Anne Rachel Aboyoyo Aboyoyo, Face à face

2017-12-30T12:06:16+01:00

 

Je mar­chais sur la route de mon âme
Je mar­chais vers le flot de mes peines
Je mar­chais sur le chemin de ma douleur,
A la ren­con­tre de mon être.
Dans la brume du matin
Lorsque s’ouvrait la gerbe de maïs
Et que tombait la rosée
A l’aube de la pleine matinée
Lorsque se for­mait la boule rose
A l’endroit où ciel et terre sem­blent se toucher
Au réveil des pies féeriques
Quand s’élevaient les voix des chré­tiens vers les cieux
Et que raison­nait l’angélus dans les chapelles
Lorsque s’ouvraient les pétales des fleurs
Et que les gerçait le vent
Lorsque mon corps sor­tait de l’engourdissement nocturne
Et que ma mar­mite bouil­lante s’accouplait avec mon esprit moribond
Le pas léger et les gestes fébriles
Je mar­chais vers le flot de mes peines
A la ren­con­tre de mon être.
A un détour du chemin je le croisai
Il me tint par la main et me conta :
Je suis la coque roulante l’épais brouillard
Qui voile l’entrée de ton être
Je suis la folle avoine du champ qu’a cul­tivée ta mère
Je suis la joie furtive
Le sourire amère
Les som­bres mat­inées de pleurs
De terreur
D’erreur
De malheur
Les pâles couch­ers de soleil de soupirs
De durs souvenirs
De brumeux avenirs
De vains repentirs
Les douloureux levers de soleil d’inquiétude
De lassitude
De qué­mande de mansuétude
A Celui qui promet les béatitudes…
Je suis le mort qui fait sa pro­pre veillée.
Je suis le gris-gris à la force anéantie
Je suis la rame à la puis­sance affaiblie
Je suis la mine boudeuse
Les envies dédaigneuses
La mor­sure venimeuse
Je suis la nuit houleuse de baisers
La femme que nul homme ne peut caser.
Je suis le roc séculaire
Je suis sans force musculaire
Je suis les mânes des ancêtres réincarnés
Je suis les yeux de l’au-delà et même leur nez
Je suis une hors-la loi
Je suis une sans foi
Un séide de l’absolu
J’ai grossi les coups de bâton.
Je suis par­fois aus­si vul­gaire qu’une putain
Mais servi­able comme un bon samaritain…

Et main­tenant,
Je ronge de songe ma vie d’éponge
Je danse la danse des sens en transe
Je marche sur les march­es de l’arche des patriarches
Je mange les anges des âges sages
Et je danse la danse des sens en transe.
Et mon être me disait :
J’aligne les roulis de mes lits avant le midi de ma vie
J’anime mes nuits des cris venant des nids de hiboux
Je décime les cimes de la gloire de cygnes sans soucis
Et j’aligne les roulis de mes lits avant le midi de ma vie
J’assiste à la mai­son des gazons
Je dors sur la toi­son des boissons
J’ovationne les matrones qui désillusionnent
Et j’assiste à la mois­son des gazons
Et j’attends patiem­ment le jour de mon déferrement.

Présentation de l’auteur

Anne Rachel Aboyoyo Aboyoyo

Anne  Rachel ABOYOYO ABOYOYO est Camer­ounaise.
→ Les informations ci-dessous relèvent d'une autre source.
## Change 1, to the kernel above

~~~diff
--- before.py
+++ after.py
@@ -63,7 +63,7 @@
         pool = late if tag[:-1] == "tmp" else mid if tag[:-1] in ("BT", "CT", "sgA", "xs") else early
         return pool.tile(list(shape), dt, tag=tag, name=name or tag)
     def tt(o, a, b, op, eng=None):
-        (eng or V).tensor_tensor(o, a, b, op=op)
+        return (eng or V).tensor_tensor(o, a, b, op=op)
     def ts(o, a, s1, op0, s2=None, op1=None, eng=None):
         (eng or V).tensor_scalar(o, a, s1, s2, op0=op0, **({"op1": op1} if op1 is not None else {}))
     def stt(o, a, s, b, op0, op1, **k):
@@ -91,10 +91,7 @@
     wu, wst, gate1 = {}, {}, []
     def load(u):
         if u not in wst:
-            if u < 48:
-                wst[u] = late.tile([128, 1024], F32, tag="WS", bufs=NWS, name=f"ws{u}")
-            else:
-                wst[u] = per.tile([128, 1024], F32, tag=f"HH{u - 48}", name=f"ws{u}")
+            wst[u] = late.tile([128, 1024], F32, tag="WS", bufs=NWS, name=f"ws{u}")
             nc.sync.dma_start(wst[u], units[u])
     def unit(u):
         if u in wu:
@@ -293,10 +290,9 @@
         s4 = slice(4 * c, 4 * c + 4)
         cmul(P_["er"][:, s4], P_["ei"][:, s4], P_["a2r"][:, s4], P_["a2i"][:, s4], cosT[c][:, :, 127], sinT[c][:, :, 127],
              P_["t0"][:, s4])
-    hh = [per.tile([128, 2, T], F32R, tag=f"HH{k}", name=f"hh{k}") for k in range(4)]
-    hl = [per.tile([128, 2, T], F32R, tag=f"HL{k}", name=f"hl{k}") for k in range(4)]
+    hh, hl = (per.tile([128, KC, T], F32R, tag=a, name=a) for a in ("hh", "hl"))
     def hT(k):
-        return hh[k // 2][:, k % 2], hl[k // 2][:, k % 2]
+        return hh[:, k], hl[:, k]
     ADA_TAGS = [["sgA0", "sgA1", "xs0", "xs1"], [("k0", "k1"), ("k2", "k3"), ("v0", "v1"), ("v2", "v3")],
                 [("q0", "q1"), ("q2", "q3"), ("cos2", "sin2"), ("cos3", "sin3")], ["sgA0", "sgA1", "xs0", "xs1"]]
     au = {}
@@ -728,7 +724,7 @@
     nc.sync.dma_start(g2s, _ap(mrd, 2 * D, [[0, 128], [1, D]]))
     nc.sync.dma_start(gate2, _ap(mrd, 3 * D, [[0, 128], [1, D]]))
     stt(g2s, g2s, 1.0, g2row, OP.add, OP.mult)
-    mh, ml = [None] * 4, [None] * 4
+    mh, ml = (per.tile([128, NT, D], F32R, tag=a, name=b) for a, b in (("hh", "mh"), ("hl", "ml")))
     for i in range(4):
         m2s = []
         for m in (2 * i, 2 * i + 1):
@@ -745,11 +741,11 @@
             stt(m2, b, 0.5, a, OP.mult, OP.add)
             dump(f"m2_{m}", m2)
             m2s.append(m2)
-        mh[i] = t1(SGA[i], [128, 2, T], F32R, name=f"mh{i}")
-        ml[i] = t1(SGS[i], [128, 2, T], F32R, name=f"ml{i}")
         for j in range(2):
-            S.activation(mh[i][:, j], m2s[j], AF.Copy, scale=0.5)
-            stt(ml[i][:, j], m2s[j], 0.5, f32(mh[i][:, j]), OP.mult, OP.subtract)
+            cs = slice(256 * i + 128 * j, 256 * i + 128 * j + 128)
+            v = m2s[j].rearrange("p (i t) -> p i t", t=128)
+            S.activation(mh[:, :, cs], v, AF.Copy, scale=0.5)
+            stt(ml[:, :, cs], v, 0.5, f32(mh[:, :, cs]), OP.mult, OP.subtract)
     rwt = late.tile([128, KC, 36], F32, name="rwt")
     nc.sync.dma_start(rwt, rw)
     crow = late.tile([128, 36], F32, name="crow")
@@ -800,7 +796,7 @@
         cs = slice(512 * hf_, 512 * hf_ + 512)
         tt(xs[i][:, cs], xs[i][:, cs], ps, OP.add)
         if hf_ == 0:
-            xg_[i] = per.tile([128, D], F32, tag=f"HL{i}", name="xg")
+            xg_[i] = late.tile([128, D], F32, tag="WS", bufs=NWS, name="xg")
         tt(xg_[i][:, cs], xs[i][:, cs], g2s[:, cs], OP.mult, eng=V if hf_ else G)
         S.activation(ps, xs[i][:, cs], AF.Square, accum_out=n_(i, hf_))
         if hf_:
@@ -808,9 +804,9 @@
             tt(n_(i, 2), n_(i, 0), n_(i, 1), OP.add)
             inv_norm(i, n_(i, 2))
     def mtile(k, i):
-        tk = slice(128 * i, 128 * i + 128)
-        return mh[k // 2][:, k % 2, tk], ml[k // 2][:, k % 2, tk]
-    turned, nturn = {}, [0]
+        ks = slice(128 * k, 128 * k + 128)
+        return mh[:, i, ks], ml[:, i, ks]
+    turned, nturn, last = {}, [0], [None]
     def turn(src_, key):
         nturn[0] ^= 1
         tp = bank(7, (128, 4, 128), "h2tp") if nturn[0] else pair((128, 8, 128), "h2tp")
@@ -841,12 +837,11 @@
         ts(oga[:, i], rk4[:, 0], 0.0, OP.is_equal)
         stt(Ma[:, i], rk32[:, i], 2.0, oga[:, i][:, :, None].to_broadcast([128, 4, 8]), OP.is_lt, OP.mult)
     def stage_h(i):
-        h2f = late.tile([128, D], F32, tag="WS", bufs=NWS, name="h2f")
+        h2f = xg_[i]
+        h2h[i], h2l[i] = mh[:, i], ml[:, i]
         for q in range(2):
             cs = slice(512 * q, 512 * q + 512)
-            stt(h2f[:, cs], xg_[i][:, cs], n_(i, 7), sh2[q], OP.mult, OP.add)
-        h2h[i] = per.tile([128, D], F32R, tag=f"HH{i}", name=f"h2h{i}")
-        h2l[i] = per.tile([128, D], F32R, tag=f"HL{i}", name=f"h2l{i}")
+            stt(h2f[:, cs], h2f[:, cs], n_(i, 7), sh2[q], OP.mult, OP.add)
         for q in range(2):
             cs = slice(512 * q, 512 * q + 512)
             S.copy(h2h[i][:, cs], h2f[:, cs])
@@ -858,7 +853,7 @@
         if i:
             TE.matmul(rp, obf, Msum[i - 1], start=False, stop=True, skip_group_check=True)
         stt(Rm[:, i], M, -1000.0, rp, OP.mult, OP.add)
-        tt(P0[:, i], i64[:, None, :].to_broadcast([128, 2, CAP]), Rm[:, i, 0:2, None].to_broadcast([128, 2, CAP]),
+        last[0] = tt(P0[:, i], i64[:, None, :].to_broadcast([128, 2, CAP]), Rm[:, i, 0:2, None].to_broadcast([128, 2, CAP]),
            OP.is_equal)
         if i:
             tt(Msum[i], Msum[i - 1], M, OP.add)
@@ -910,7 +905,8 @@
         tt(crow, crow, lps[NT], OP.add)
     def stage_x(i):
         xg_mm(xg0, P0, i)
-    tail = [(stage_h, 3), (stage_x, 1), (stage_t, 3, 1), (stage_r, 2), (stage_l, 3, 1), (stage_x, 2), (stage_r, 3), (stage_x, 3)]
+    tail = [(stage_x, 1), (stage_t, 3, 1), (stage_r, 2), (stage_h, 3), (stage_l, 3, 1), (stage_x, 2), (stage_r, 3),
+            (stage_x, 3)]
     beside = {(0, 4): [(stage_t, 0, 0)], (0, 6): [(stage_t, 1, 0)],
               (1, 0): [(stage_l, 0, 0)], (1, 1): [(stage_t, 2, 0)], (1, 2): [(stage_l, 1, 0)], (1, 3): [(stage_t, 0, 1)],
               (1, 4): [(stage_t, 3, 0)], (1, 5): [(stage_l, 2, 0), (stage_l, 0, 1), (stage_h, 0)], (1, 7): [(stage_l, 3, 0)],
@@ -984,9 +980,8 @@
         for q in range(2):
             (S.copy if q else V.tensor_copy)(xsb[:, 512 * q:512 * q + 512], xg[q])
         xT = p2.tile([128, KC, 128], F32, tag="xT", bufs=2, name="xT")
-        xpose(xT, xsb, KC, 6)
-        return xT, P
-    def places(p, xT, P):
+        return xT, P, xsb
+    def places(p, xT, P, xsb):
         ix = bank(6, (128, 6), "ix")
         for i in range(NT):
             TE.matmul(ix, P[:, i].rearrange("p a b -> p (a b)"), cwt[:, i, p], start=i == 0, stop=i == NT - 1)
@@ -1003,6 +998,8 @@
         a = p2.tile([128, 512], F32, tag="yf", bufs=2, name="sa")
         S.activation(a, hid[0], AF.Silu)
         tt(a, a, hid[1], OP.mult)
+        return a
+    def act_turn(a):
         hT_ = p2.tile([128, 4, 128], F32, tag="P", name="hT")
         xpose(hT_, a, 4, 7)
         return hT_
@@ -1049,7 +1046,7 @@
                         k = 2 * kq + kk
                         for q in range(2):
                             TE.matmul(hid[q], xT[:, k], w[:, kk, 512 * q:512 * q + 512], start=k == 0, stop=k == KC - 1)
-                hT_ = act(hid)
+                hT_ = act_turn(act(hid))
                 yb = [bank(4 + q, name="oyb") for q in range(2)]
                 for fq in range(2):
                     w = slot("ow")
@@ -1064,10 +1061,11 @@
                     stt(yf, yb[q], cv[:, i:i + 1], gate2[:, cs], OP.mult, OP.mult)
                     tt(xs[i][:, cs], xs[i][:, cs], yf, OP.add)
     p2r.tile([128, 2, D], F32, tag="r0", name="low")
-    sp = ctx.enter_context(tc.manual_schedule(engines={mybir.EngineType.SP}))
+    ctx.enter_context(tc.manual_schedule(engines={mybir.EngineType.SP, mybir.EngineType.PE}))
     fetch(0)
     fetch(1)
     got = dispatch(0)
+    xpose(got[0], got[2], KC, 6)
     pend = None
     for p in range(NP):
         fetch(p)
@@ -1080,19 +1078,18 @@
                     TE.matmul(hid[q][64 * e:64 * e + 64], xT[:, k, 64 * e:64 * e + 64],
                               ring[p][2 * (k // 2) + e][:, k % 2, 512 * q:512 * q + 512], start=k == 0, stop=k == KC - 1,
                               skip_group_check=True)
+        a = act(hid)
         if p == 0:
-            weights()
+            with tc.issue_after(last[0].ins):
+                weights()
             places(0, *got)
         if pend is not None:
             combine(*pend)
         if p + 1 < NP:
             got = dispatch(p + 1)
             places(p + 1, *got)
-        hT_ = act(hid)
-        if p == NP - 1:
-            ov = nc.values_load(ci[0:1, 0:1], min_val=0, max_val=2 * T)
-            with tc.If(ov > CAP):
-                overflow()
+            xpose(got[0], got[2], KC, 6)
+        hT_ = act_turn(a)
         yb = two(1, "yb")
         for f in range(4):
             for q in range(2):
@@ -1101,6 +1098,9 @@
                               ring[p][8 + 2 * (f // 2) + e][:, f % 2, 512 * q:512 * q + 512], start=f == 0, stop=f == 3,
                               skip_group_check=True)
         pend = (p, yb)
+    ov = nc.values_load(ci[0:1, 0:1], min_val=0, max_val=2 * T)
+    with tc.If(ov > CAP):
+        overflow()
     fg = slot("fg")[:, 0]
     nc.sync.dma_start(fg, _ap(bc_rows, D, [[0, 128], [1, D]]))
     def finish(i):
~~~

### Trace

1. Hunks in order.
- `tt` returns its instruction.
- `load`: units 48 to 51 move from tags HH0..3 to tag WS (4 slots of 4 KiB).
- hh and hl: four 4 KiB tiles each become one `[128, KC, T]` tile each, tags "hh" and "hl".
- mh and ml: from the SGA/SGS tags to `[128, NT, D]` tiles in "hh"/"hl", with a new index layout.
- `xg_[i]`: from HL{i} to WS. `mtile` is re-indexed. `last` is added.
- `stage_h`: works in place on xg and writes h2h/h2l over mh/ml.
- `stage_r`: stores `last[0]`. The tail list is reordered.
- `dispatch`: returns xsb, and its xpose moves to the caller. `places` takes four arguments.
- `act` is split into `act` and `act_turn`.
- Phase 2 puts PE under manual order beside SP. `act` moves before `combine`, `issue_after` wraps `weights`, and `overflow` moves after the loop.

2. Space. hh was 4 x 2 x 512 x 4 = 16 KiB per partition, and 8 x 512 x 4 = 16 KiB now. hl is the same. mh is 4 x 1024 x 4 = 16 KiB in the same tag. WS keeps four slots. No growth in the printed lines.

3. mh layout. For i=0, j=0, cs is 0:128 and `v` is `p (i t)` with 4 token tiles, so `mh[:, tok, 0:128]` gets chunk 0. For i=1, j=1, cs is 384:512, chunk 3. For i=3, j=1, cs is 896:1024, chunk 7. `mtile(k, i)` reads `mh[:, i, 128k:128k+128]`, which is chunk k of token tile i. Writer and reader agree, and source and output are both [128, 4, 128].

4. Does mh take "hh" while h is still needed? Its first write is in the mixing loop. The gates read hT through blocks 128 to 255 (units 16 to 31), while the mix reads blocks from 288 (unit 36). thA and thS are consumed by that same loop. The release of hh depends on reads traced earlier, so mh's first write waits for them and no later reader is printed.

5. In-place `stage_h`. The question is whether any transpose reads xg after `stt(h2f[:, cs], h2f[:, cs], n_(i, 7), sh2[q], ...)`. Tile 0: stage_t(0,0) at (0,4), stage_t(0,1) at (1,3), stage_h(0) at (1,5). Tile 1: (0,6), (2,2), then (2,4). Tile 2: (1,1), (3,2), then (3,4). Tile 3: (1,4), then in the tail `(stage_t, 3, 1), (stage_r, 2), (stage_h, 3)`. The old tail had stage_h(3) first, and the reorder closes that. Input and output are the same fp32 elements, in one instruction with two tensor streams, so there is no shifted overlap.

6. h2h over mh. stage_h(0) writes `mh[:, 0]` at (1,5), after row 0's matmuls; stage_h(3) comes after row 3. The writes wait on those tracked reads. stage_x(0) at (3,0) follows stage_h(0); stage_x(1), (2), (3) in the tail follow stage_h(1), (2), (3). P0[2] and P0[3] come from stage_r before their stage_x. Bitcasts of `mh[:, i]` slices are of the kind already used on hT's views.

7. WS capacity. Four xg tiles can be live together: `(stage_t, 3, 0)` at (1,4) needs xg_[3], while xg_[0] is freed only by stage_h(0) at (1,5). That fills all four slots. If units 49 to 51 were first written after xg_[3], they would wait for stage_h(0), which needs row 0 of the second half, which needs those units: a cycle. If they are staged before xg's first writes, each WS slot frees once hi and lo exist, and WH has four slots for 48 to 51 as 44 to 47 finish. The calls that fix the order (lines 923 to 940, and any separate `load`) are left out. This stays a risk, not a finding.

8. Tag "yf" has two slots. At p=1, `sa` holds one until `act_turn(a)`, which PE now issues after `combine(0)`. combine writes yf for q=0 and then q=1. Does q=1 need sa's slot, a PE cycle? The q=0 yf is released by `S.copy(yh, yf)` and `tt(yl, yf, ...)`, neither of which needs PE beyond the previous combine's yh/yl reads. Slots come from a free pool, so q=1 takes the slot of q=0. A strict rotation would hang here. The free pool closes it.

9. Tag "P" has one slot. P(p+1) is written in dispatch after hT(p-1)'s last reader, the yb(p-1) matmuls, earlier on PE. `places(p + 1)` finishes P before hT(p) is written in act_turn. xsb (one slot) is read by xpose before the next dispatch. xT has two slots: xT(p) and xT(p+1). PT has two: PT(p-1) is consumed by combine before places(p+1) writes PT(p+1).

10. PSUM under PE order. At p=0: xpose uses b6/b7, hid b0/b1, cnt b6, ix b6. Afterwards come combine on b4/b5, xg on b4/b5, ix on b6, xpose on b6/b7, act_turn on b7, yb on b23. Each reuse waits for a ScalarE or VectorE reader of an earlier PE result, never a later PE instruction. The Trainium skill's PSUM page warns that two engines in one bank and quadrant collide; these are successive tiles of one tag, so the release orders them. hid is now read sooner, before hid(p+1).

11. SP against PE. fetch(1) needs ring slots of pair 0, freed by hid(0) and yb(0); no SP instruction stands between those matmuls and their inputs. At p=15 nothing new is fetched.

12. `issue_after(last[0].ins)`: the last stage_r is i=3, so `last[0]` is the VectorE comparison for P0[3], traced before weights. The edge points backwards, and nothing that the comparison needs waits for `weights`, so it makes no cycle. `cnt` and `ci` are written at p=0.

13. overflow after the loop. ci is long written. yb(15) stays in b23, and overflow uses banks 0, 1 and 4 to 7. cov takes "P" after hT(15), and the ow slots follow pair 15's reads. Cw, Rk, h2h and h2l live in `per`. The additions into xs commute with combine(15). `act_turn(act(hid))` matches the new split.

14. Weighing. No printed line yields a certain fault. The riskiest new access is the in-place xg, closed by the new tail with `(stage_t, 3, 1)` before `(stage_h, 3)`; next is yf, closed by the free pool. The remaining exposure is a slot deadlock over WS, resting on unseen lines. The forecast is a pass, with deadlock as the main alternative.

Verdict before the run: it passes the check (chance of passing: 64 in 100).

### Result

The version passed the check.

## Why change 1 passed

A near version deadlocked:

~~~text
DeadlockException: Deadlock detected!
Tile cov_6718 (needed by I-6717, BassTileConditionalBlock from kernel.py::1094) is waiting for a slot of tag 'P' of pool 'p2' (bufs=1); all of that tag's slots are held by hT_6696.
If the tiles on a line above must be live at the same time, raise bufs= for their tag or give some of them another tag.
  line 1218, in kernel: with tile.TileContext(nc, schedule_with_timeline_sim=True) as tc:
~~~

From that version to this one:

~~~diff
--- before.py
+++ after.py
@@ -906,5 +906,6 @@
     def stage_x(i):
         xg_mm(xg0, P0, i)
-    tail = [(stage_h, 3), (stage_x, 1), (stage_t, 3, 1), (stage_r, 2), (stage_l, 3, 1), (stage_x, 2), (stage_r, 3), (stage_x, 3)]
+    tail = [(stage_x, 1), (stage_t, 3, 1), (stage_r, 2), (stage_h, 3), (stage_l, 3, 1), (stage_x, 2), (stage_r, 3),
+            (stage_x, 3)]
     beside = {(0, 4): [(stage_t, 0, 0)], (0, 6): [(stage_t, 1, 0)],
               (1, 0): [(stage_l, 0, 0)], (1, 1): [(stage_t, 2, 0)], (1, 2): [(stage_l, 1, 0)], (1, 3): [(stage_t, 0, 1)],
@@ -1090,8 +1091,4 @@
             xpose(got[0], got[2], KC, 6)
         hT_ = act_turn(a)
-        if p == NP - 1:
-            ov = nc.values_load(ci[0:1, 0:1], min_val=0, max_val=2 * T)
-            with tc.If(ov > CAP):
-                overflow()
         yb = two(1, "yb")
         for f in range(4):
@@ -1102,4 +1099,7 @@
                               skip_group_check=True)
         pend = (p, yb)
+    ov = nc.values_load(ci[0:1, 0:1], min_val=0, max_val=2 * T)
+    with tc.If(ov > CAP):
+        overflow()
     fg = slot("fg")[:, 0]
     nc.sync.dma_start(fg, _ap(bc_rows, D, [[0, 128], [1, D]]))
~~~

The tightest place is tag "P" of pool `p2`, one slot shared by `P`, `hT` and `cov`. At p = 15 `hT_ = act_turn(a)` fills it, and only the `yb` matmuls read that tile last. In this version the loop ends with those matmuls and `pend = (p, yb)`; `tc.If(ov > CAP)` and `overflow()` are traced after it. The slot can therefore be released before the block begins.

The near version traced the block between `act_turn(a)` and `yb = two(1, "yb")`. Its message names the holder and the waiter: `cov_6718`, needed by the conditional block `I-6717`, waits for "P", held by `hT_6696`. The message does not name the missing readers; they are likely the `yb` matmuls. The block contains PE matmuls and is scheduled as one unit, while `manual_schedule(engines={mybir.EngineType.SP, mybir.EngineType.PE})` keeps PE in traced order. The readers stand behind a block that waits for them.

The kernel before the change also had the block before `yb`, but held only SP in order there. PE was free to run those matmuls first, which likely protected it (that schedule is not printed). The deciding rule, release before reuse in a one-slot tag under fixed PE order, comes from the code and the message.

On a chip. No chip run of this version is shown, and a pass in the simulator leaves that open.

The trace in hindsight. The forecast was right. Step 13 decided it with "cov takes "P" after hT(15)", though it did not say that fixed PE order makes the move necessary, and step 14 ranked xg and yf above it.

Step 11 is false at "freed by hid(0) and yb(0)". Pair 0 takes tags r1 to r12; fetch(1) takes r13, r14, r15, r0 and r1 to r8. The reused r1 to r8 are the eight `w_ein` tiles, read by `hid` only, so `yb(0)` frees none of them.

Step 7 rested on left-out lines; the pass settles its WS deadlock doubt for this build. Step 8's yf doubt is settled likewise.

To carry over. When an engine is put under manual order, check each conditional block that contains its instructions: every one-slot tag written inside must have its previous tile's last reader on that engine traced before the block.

Licen­ciée ès let­tres mod­ernes français­es, étu­di­ante à l’Ecole Nor­male Supérieure de Maroua, elle est mem­bre de la Ronde des poètes du Camer­oun et a pub­lié ses pre­miers poèmes dans Bou­quet de cen­dre, antholo­gie de la poésie fémi­nine Camer­ounaise d’expression française (2007). Elle est l’auteure du recueil de poèmes inti­t­ulé Sen­teurs du cré­pus­cule (2011). Ses poèmes qui pren­nent racine dans la pro­fondeur sat­urni­enne de la déca­dence sont de longs thèmes élé­giaques qui baig­nent dans un lyrisme roman­tique dont le but majeur est la sug­ges­tion d’émotion.